*Assignment*:
Return exactly those lines of the material below that fall between the line holding "kernel_name = 'mk_flamingo_gated_d2_seqx_r4_9b6004'" and the line holding "g_ffn: float32 [2]", inclusive.

▼

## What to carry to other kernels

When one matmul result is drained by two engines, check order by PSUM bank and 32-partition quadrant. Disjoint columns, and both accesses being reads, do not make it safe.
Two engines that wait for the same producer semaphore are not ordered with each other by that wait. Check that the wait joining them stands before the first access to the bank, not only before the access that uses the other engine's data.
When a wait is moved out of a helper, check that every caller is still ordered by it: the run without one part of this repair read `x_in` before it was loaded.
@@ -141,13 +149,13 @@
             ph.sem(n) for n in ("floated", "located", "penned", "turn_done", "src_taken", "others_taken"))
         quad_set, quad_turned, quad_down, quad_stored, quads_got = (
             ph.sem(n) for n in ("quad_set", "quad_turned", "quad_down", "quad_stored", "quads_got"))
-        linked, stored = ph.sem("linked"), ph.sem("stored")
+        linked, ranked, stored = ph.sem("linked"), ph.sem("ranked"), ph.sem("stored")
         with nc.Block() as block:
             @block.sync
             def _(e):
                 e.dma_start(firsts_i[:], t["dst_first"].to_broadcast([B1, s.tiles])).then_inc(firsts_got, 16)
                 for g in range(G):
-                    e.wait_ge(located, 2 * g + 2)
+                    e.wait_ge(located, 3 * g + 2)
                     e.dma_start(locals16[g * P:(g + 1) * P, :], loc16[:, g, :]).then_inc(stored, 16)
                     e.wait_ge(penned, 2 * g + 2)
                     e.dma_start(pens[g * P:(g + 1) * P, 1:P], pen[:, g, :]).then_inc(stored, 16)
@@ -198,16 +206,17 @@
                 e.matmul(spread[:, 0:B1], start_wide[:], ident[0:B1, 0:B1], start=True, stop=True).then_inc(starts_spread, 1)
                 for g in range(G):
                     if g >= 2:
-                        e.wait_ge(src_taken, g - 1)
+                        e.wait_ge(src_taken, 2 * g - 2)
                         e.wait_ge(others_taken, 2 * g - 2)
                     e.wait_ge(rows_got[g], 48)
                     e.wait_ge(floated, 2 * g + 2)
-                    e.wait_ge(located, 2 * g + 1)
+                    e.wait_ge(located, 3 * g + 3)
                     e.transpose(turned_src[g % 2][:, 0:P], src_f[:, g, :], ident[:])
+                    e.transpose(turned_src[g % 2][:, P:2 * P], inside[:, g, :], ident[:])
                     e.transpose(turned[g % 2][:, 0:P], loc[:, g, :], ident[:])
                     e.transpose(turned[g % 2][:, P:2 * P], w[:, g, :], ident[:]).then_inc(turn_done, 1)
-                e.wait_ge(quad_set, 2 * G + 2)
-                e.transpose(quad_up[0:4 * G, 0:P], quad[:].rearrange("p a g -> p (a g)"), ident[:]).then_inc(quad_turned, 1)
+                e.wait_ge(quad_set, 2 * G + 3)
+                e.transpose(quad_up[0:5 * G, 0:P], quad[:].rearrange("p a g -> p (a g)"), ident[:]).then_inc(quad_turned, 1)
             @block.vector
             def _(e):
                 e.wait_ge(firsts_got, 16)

▲
▼

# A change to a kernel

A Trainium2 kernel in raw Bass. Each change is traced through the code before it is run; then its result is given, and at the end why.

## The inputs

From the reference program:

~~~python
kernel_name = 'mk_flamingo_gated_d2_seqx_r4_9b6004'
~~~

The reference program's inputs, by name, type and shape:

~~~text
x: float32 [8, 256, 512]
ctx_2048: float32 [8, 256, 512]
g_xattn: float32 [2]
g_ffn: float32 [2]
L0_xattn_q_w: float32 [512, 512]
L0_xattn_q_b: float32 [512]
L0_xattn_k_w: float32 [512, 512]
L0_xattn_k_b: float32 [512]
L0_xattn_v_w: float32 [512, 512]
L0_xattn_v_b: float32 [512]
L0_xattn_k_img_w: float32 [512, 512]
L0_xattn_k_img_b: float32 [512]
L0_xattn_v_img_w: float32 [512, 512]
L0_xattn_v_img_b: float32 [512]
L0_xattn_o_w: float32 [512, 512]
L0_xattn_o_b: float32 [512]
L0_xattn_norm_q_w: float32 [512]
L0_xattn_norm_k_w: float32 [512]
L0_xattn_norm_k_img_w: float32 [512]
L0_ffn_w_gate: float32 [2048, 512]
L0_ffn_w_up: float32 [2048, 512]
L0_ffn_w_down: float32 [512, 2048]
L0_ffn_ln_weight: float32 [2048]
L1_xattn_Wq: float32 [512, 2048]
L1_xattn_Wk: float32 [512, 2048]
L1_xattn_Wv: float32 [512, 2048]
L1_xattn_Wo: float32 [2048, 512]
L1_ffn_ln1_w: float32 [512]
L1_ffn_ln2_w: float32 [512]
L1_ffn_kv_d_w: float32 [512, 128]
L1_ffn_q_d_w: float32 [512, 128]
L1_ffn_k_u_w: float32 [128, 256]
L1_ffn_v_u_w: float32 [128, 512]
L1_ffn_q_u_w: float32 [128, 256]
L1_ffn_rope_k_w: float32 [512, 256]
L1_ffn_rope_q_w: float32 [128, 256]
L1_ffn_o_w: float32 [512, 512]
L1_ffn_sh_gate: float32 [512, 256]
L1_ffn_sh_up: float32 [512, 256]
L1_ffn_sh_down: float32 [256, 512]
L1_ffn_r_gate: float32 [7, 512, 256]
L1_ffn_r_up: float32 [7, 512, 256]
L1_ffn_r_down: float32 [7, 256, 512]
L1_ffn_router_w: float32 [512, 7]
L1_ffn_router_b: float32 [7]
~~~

▲

*Output for this task*:
kernel_name = 'mk_flamingo_gated_d2_seqx_r4_9b6004'
~~~

The reference program's inputs, by name, type and shape:

~~~text
x: float32 [8, 256, 512]
ctx_2048: float32 [8, 256, 512]
g_xattn: float32 [2]
g_ffn: float32 [2]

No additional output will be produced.